Disease Complications:

  • Arthritis mutilans (5%): complete destruction with telescoping digits ("opera-glass hand") [3][5]. 68% have progressive disease at 5 years [3].
  • Anterior uveitis: can be chronic and insidious → posterior synechiae, cataract, glaucoma, band keratopathy, CME [9]. Routine slit-lamp screening essential.
  • Cardiovascular disease: PsA is an independent CV risk factor.

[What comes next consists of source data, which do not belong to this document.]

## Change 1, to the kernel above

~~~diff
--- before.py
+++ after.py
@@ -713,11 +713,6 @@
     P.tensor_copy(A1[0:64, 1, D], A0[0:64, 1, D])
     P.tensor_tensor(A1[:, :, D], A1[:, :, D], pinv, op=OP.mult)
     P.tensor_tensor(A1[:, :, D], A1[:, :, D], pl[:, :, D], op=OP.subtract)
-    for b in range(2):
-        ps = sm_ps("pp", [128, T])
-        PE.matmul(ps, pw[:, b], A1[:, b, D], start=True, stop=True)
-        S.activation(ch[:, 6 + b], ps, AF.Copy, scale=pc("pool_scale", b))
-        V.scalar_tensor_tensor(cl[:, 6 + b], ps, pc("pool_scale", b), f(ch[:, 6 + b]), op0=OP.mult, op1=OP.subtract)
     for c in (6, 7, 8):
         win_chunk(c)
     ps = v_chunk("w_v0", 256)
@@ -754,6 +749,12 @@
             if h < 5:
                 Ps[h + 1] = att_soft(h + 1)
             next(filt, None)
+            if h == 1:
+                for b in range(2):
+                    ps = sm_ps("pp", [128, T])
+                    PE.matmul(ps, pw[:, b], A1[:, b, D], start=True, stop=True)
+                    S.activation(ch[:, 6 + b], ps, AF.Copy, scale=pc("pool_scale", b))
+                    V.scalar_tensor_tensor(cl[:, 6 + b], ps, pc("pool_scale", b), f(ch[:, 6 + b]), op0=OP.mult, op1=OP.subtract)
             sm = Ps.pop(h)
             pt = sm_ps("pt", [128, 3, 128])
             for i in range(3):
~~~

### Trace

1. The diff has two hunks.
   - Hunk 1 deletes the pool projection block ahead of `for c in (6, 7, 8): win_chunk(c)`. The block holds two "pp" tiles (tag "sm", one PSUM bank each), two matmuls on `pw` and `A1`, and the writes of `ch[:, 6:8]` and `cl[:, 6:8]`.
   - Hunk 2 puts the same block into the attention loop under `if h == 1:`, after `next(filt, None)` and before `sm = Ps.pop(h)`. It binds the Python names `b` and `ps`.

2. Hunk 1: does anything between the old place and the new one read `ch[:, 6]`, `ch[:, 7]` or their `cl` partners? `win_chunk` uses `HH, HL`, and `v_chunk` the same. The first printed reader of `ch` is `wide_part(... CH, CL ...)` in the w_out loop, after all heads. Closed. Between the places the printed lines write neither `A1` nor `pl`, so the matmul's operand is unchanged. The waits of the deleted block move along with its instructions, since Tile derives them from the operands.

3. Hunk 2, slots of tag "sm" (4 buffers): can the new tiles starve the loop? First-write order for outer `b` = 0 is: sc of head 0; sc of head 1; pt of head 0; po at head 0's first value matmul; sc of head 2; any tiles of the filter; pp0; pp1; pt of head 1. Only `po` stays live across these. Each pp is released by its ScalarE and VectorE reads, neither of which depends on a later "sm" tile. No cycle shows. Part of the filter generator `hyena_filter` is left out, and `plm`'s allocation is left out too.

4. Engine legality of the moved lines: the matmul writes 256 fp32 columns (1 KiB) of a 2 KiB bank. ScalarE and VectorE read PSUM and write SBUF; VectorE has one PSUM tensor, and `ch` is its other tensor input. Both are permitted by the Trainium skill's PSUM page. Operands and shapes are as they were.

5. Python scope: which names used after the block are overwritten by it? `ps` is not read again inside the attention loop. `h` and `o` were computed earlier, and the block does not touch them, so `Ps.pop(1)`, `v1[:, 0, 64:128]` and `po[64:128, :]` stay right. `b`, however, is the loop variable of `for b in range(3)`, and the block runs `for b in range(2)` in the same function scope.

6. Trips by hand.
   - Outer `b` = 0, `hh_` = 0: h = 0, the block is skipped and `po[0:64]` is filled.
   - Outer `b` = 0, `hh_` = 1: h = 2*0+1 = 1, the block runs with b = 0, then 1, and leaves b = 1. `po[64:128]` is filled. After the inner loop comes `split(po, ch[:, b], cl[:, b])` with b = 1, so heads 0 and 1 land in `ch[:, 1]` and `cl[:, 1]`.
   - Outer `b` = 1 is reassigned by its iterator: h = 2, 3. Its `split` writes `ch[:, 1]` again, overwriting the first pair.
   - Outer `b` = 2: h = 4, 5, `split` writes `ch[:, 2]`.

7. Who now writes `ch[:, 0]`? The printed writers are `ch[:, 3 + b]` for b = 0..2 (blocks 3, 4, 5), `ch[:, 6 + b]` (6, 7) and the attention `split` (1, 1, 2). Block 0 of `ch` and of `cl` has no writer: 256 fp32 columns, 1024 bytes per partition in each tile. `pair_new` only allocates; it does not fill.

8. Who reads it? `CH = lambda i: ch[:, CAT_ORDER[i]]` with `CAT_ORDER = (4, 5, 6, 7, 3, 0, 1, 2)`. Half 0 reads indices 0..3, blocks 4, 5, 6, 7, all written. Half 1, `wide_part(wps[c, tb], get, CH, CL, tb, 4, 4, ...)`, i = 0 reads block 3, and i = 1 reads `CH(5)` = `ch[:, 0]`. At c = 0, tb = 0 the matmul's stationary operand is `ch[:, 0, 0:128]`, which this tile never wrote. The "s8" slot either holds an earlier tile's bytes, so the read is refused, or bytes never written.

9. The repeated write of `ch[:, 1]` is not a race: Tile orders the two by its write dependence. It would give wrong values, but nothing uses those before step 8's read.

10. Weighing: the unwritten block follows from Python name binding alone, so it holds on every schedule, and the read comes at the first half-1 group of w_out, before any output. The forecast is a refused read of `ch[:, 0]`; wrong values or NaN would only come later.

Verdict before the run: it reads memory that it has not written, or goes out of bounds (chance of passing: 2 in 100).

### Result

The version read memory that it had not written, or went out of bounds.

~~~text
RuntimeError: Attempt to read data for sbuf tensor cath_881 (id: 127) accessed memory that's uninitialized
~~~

Psoriasis affects arteries → stiffness, increased CV risk [2]. Aggressive CV risk management is mandatory.
  • Metabolic syndrome: obesity, DM, dyslipidaemia, hyperuricaemia — all more prevalent and bidirectionally related to PsA.
  • Apical fibrosis: rare but recognised extra-articular manifestation [5].

Treatment Complications:

  • MTX: interstitial pneumonitis, hepatotoxicity, bone marrow suppression [15].
  • Corticosteroid taper → pustular psoriasis flare [2] — life-threatening.
  • Anti-TNF: TB reactivation, HBV reactivation, serious infections, demyelination, HF [3].
  • Anti-IL-17: candidiasis, IBD worsening.
  • JAK inhibitors: cancer, CV events, VTE, zoster.

Paediatric-Specific:

  • Uveitis and leg-length discrepancy [25] are the most frequent long-term complications of pauciarticular JIA (including juvenile PsA).
  • Growth disturbance from chronic inflammation and steroid use.